In the process of working on women writers, I had changed my critical persona, style, function, and stance from "masculine" to "feminine." I had exchanged the authoritative for the tentative, the impositional for the instrumental, and the antagonist for the lover.

--Judith Fetterley, Introduction, Provisions

In Susan Glaspell's 1916 classic of insight and misprision, Trifles, the paraphernalia of a woman's daily life are read and re-read from different perspectives, with different results. While the County Attorney and Sheriff scour the bedroom and barn for conclusive clues, the important spaces to them, Mrs. Peters and Mrs. Hale piece together the trifles of Mrs. Wright's life--a broken jar of fruit preserves, unbaked bread, an apron, stitches in a quilt, a broken bird cage, and the last piece of the puzzle, a dead bird wrapped in a scrap of silk. From these fragments, from the past and the house itself and their own experiences as women and wives, the two women see the whole tragedy: a domineering and abusive husband, years of repression and silence, an outburst of anger and violence, and at last desperate revenge and murder through hanging. Having read the story correctly in the only really important space, the kitchen, through which the men just sail, Mrs. Hale and Mrs. Peters, in a small but important conspiracy of sisterhood, abridge the text by hiding the dead bird. The men never notice. As readers, they could never get past their scripted methods and preconceptions. But the women have learned how to apply their own experience, [End Page 505] learned to watch for the important symbols of one woman's domestic world, learned to read a diary of trifles to discover the truth of Mrs. Wright's life.

When I approach manuscript diaries, I find myself cast in the same role as Mrs. Hale and Mrs. Peters. Both of the epigrams from Rich and Fetterley indicate the empathetic nuance we need to cultivate as readers of manuscript diaries. As part of a buried cultural tradition of women's writing, these diaries require us to engage them as friendly explorers, as students who leave behind as much as possible our former preconceptions and prejudices about the value and design of a text in favor of tentative, genuine inquiry. Fetterley cautions us that to learn how to read best, we must not adopt an antagonistic stance or assume that the reading tools we're accustomed to are the appropriate ones. Rather, we must proceed more cautiously, trying out new techniques, learning how to care for the text and its writer. I would like to suggest here that our position as readers of texts which are not part of the historically sanctioned mainstream tradition is a very complex one, which requires us to situate ourselves within the text as much as possible. Yet because we have even more difficulty as readers participating in the textual, historical, and personal design of manuscript diaries than we would, say, of a piece of fiction, we must simultaneously realize our limited position and try to thicken our understanding by engaging the inner and outer worlds of the diary.
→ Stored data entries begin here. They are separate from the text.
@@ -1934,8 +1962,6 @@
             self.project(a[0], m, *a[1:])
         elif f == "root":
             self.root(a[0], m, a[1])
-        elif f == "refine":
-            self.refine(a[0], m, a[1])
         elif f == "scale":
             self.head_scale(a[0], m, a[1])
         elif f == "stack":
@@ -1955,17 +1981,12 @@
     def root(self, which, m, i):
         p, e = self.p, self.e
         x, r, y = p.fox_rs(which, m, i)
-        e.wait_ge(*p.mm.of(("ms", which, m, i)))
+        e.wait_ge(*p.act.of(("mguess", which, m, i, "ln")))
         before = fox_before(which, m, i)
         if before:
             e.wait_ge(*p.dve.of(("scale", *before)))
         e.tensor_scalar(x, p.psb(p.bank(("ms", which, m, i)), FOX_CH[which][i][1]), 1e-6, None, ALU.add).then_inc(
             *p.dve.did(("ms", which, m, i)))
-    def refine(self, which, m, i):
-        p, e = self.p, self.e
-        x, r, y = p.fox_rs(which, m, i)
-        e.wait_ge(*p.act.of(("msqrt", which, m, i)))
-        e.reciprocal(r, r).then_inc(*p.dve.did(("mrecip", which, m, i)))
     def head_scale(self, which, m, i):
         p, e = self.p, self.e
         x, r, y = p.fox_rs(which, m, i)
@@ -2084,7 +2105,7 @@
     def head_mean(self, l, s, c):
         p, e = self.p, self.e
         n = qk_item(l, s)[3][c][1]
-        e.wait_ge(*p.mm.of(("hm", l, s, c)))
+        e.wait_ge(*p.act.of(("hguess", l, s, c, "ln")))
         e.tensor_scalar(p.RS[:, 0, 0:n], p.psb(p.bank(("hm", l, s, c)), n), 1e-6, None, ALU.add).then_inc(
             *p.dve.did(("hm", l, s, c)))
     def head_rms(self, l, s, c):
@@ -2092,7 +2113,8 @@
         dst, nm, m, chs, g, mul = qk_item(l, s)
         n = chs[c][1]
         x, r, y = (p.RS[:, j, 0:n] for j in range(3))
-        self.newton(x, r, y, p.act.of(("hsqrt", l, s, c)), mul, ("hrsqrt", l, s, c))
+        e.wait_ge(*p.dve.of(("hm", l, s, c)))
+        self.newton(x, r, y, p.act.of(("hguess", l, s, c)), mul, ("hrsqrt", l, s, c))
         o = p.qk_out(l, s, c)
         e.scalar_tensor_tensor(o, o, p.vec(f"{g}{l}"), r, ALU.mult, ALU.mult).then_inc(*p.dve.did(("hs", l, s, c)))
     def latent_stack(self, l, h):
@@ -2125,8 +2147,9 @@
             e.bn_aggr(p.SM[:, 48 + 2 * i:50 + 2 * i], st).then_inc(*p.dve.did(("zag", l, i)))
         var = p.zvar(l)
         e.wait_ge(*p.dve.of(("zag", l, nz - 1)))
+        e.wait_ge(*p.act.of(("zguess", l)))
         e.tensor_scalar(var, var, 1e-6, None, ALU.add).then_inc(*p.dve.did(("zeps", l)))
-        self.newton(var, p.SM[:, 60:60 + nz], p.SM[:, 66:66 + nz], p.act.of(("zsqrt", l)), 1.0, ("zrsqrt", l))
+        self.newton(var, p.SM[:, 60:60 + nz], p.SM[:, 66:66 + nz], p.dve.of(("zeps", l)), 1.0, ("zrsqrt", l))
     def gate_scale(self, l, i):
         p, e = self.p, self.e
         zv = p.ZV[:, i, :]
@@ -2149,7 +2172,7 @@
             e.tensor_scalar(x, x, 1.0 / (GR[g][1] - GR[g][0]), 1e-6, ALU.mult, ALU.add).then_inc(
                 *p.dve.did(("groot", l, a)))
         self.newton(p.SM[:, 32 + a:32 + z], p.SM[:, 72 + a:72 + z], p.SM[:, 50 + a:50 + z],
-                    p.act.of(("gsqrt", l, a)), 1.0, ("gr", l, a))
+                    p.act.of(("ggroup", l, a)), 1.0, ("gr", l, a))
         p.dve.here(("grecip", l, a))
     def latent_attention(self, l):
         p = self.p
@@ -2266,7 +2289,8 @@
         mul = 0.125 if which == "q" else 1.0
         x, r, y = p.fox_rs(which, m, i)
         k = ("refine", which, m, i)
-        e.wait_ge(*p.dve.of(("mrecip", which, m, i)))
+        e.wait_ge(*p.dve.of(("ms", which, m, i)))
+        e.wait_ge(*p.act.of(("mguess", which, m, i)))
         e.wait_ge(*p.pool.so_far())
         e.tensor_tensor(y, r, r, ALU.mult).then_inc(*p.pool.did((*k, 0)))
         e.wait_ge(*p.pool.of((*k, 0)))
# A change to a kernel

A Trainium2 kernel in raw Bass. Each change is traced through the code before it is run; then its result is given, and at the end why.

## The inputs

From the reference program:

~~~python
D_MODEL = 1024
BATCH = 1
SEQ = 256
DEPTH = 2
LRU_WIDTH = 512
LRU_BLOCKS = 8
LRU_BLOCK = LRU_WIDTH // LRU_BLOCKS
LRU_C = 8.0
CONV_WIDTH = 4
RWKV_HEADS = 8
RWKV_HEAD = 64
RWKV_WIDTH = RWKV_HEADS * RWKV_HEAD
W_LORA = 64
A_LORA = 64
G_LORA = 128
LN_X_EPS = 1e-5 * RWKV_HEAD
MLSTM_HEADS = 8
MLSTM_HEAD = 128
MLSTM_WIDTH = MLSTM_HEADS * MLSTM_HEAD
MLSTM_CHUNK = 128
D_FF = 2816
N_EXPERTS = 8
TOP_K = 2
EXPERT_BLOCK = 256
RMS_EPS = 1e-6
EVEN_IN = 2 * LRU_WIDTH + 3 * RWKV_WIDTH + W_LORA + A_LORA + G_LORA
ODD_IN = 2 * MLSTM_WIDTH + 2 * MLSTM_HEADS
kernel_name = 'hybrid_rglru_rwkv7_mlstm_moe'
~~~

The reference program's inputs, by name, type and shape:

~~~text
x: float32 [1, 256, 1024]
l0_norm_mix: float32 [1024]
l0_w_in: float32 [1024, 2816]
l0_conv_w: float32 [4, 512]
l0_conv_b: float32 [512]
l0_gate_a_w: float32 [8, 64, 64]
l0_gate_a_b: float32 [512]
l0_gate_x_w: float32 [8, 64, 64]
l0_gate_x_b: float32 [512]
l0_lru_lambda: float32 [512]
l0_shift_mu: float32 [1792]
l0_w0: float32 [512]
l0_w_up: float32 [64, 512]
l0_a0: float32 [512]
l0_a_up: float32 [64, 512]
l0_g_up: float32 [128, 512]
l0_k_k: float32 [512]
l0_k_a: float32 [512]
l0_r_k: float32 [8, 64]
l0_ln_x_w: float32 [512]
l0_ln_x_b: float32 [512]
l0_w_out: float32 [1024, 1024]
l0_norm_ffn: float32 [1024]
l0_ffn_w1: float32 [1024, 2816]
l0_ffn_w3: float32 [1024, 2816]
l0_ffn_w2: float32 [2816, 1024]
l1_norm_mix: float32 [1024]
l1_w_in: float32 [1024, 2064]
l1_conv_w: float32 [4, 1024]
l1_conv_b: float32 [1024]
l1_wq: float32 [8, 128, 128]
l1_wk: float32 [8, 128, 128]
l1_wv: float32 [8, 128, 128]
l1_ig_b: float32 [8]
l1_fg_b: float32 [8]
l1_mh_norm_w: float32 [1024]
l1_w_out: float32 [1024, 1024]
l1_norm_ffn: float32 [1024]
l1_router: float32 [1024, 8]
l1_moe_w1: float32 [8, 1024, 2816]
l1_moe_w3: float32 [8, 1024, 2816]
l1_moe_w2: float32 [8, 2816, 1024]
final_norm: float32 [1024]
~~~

How we do or don't read manuscript diaries depends on context and situation and the interrelationships among a variety of factors: ourselves as readers, the historical and social position of the diarist, the diary's textual form, how the diary is or isn't written, and the extra-textual material contained in the diary. Learning how to read manuscript diaries is complicated detective work, a labor of frustration and love, which allows us much latitude for interpretation yet often gives us few clues. I first started reading manuscript diaries over nineteen years ago, and since then I...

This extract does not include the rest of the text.